Speaker
Description
We present an ab-initio study performed by means of Density Functional Theory (DFT), group-subgroup symmetry analysis and lattice dynamics to direct the design of Ruddelstein-Popper (RP) perovskite systems with novel properties and therefore aid experimental synthesis. From this study it is possible to obtain information regarding the structural properties and local landscapes, such as octahedra rotations, tilts and distortions which occur during a structural phase transition, and that will aid and complement the interpretation of analysis performed through Perturbed Angular Correlation (PAC) radioactive nuclear techniques.
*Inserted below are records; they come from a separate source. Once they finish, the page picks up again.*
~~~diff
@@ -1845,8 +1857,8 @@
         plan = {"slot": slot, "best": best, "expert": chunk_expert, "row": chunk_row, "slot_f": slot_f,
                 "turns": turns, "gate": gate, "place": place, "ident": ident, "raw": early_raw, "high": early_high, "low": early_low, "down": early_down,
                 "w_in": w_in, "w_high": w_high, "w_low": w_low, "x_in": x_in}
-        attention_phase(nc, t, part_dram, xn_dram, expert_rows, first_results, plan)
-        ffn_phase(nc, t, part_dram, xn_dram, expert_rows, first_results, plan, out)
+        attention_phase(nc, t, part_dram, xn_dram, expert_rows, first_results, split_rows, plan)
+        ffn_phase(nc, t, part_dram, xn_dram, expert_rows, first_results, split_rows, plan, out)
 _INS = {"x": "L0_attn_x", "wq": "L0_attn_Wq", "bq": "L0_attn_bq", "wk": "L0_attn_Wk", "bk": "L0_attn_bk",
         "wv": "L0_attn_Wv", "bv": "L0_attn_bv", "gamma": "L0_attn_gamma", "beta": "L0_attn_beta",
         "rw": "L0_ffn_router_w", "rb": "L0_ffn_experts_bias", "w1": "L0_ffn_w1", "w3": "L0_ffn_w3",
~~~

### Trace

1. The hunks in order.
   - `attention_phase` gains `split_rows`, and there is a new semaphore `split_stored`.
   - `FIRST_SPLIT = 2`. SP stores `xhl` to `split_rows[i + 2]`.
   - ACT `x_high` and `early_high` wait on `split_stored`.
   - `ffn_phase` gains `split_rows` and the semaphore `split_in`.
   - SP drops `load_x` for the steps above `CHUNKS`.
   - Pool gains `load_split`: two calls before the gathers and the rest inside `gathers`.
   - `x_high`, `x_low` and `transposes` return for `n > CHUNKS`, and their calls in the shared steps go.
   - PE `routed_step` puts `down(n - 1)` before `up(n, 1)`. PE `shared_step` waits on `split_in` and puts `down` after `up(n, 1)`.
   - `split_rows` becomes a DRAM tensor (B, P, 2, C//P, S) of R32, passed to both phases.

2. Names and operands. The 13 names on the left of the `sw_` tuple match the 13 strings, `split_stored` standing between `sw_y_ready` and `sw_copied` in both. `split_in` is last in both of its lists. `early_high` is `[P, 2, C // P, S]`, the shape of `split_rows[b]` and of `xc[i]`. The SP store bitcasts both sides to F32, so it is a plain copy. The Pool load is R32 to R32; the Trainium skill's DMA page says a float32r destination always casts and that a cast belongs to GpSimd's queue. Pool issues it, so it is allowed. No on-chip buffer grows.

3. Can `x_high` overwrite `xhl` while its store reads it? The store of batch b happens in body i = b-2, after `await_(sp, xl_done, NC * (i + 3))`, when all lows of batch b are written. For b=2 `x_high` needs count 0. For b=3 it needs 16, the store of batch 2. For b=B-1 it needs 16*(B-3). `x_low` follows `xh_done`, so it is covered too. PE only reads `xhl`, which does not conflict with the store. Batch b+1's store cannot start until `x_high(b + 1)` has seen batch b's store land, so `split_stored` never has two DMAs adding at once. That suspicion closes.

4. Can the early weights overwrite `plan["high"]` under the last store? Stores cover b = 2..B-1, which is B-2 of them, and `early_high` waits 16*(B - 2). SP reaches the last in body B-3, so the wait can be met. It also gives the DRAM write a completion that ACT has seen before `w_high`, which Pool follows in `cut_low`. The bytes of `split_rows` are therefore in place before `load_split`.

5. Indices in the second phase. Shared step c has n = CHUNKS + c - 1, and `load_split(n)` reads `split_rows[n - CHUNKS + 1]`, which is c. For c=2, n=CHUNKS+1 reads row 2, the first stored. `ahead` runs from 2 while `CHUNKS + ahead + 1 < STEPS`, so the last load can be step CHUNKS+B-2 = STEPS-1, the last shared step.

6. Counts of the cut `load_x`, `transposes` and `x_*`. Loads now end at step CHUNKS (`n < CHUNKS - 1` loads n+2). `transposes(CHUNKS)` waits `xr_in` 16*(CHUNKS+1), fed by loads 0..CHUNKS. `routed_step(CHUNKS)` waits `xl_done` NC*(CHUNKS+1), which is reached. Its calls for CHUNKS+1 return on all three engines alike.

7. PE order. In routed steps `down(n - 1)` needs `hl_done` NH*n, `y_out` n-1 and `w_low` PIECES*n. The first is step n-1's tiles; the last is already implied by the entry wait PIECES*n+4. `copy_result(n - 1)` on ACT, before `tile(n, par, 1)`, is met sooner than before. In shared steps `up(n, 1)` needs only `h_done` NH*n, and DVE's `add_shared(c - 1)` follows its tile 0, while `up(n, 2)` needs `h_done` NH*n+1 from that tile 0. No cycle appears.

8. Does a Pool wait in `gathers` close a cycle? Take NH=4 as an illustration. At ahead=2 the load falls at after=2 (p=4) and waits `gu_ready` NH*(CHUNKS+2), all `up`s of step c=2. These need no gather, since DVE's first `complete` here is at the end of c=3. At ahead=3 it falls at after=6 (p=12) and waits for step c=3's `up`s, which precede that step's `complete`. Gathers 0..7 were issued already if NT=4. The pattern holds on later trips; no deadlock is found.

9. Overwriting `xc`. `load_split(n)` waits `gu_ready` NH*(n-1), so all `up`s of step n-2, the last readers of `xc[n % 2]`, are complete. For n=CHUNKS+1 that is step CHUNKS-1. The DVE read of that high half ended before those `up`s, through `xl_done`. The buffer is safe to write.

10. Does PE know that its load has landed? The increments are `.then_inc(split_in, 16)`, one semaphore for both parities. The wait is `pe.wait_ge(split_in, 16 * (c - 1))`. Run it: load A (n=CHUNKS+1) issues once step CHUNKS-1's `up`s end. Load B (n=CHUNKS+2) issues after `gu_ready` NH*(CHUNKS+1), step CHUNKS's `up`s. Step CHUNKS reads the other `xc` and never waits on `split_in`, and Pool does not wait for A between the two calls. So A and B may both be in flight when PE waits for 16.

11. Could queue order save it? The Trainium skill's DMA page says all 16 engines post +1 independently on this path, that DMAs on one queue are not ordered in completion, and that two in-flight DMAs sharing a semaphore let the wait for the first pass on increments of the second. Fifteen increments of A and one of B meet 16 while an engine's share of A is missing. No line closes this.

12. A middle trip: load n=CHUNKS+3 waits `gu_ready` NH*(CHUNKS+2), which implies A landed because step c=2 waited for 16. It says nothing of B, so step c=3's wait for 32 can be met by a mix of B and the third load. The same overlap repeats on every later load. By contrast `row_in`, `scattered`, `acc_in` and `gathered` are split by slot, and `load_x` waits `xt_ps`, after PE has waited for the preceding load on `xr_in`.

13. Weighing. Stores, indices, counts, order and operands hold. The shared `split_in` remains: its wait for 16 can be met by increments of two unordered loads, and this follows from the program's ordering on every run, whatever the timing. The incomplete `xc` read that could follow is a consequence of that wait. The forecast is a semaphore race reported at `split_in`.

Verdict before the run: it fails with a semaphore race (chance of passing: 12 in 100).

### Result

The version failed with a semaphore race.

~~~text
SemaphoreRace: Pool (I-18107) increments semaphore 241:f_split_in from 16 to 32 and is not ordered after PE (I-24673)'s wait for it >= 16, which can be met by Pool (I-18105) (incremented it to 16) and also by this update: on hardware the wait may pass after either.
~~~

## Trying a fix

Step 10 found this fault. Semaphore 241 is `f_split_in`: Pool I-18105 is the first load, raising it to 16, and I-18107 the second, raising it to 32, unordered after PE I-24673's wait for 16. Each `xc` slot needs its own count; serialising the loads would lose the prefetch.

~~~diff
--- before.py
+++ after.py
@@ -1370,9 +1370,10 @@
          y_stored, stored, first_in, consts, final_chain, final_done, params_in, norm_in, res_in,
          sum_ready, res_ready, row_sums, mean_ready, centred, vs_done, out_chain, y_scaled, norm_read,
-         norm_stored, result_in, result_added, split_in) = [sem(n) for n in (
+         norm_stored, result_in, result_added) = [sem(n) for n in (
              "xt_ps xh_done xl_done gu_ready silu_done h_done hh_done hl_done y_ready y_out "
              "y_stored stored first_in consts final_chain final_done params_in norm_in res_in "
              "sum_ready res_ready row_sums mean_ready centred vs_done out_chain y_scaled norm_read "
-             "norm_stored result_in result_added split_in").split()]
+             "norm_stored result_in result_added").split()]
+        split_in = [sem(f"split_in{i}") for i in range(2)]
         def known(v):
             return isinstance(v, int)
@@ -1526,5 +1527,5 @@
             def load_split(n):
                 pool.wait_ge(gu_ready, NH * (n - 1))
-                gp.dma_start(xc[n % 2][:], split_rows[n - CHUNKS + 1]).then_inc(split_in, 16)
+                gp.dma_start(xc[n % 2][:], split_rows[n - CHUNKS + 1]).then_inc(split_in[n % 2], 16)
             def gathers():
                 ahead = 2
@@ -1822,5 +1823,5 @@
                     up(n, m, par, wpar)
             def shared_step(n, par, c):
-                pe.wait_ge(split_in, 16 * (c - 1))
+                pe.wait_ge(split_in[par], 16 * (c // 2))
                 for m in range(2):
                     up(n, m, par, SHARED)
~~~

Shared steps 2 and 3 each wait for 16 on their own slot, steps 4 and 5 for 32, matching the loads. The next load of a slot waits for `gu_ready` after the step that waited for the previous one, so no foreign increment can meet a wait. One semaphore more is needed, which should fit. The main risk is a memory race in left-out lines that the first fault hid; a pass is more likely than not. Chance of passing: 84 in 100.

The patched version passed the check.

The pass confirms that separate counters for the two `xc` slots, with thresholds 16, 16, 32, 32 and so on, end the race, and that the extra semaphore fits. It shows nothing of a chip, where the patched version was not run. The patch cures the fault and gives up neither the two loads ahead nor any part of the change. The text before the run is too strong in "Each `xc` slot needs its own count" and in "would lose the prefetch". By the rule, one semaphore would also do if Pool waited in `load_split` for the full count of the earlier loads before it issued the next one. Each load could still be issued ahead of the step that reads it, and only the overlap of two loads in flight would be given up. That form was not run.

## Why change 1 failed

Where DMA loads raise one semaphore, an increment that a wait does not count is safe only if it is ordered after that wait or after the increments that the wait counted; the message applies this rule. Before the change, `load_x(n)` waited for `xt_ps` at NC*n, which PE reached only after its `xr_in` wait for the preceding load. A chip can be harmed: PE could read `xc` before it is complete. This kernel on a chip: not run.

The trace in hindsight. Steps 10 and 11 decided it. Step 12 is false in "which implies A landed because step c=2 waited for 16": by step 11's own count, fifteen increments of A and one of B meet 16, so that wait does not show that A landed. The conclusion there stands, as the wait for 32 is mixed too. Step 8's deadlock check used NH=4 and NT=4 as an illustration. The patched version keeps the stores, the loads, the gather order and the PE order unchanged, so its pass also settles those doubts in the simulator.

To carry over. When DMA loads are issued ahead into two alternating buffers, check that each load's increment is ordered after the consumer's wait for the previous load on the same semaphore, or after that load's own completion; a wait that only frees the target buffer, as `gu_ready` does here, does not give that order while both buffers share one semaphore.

More specifically we focus our study on the Sr3Hf2O7 system characterized by a high-temperature I4/mmm (S.G. 139) centrosymmetric structure and a ground-state Cmc21 (S. G. 36) ferroelectric system. We have probed potential candidates that may form the pathway transition through the I4/mmm ⇒ Cmc21 the structural phase transitions, and which were obtained through group-theoretical analysis, namely Fmm2 (S.G. 42), Cmca (S.G. 64) and Cmcm (S.G. 63). These phases were then analyzed to probe the electronic properties (band gap widths and partial density of states; PDoS), electric field gradients and dynamical stabilities through lattice dynamics. We found that the band gaps increase has the symmetry of the systems decrease, with the ground-state structure presenting the largest gap width (~5.95 eV). By probing the PDoS we observe a direct relation regarding the tilts and rotations of the O perovskite cages as the transition occurs; these show large variations mostly for the O p-states which contribute mostly to the valence band maximum and consistent with the distortions from the high-symmetry to the low-symmetry phases. Moreover we also show that the asymmetry parameter, η, of the electric field gradients tend to vary as the transition occurs, namely these increase through the transition pathway, with Cmc21 evidencing largest values of the order of 0.704, 0.704 and 0.944 for the Hf, Sr1 and Sr2 sites, respectively.